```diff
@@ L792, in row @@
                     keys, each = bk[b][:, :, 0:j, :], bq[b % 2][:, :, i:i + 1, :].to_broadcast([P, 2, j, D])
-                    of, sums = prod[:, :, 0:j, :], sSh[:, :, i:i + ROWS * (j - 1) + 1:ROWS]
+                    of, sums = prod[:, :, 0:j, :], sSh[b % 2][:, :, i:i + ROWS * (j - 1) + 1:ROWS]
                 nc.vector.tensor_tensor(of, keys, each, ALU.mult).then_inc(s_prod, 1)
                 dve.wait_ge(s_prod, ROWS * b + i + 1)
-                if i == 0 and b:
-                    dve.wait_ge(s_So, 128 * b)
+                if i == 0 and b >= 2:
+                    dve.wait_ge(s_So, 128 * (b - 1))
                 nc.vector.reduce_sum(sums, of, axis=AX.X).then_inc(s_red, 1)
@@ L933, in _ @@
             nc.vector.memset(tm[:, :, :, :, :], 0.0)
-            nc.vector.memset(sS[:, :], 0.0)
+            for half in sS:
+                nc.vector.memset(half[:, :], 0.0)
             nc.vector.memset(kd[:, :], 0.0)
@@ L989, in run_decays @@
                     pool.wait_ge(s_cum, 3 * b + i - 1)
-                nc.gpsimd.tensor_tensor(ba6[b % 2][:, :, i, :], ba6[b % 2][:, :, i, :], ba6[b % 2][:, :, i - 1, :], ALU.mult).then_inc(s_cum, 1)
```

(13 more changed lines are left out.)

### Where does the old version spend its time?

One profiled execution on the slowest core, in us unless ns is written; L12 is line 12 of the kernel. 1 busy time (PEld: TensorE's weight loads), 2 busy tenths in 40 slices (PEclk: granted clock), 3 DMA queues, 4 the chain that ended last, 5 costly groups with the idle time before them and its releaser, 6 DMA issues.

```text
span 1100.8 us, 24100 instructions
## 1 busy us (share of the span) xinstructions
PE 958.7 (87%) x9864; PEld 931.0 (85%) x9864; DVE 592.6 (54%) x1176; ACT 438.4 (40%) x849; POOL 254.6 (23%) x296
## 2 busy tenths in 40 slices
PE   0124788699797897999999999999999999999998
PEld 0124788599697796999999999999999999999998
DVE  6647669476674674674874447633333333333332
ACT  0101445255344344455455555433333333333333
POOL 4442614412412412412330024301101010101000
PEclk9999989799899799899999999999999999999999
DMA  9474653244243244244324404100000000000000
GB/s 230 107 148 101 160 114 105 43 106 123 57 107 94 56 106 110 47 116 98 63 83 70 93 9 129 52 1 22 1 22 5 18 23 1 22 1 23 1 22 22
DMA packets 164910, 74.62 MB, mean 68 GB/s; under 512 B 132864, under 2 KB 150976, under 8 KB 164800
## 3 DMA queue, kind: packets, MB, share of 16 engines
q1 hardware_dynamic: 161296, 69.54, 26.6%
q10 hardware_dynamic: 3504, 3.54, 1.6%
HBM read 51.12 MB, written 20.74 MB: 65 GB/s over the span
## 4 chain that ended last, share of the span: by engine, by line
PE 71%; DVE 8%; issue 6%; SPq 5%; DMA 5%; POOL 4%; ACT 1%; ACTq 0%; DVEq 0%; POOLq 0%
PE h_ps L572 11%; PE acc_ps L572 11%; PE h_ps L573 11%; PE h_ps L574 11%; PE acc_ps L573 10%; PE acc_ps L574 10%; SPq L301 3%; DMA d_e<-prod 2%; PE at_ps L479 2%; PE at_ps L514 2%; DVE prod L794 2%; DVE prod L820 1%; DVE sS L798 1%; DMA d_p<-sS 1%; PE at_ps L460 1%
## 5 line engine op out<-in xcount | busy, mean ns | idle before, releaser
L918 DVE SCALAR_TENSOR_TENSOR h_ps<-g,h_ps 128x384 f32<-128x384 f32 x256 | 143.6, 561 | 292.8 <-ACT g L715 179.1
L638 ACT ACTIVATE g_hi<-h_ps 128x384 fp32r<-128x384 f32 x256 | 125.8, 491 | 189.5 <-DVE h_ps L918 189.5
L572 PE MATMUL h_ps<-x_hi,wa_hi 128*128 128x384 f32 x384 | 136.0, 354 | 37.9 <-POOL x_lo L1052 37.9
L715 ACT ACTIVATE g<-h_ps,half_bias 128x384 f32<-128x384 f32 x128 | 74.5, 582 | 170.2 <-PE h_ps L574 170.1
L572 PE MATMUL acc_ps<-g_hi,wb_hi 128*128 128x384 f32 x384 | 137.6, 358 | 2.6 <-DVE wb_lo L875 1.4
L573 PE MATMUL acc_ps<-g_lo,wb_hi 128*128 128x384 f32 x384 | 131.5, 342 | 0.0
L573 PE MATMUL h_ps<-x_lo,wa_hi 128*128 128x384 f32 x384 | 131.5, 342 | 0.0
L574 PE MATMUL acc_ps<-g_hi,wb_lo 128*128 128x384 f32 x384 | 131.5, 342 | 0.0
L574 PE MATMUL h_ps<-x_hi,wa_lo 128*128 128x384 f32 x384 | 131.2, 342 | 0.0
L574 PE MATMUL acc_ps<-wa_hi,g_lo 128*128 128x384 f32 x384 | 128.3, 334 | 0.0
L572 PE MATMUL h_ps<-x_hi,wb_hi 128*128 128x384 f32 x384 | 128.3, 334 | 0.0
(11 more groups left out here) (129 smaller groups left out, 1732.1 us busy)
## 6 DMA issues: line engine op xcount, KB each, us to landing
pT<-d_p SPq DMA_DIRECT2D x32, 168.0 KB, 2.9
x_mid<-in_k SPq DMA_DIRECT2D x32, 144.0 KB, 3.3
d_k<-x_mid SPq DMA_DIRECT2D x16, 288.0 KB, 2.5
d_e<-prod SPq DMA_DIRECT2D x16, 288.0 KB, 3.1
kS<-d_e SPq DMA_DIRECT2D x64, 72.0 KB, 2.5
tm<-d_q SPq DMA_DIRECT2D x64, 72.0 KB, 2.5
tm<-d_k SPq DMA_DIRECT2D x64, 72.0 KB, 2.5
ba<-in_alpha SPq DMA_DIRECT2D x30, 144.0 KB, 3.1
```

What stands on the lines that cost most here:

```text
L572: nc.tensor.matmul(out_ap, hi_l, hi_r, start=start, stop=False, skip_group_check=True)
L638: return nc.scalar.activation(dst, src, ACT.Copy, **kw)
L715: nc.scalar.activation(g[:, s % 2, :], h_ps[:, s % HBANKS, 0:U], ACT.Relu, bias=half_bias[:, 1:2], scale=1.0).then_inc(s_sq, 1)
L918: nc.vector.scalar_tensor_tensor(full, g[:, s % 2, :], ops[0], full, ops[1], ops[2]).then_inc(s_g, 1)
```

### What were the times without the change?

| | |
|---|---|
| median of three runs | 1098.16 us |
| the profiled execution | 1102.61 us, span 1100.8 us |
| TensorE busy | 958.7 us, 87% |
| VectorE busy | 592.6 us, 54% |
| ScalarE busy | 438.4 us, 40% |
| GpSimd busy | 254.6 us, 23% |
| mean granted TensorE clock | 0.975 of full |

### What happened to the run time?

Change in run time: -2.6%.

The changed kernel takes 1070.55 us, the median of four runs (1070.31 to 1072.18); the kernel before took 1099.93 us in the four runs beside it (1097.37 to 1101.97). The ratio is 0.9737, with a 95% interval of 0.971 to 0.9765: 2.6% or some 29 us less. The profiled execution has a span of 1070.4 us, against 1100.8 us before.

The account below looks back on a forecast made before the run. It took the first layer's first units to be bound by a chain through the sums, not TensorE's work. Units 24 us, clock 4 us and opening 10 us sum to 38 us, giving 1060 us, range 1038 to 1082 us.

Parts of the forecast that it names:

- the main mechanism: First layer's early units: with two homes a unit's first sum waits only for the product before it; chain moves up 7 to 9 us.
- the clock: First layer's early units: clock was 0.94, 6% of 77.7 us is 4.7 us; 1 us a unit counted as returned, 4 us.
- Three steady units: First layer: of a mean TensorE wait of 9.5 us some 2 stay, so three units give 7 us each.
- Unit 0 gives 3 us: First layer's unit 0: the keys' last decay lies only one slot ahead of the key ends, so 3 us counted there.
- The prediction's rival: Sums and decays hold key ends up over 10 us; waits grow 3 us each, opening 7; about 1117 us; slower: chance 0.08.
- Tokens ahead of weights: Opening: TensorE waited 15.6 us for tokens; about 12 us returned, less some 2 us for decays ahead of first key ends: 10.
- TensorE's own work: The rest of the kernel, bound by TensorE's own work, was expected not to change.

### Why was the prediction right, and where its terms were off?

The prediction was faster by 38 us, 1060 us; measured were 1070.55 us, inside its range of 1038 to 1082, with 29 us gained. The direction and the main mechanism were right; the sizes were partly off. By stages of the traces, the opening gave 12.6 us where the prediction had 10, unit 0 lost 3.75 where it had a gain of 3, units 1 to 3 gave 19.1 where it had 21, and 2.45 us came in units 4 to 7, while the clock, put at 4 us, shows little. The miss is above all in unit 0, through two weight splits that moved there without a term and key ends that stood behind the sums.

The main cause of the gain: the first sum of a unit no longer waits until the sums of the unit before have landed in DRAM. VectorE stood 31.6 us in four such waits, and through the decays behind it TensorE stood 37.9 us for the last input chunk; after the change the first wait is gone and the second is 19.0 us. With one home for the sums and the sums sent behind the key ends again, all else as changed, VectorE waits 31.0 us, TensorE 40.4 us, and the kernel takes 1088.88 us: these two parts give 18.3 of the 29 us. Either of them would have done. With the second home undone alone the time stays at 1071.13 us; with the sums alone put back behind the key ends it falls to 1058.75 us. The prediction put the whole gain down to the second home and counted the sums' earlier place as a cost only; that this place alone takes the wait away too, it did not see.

**********

→ **Exercise directions**
Lines that hold "mult" are the ones to copy, so pick each out from the data.

→ **Response**
                 nc.vector.tensor_tensor(of, keys, each, ALU.mult).then_inc(s_prod, 1)
-                nc.gpsimd.tensor_tensor(ba6[b % 2][:, :, i, :], ba6[b % 2][:, :, i, :], ba6[b % 2][:, :, i - 1, :], ALU.mult).then_inc(s_cum, 1)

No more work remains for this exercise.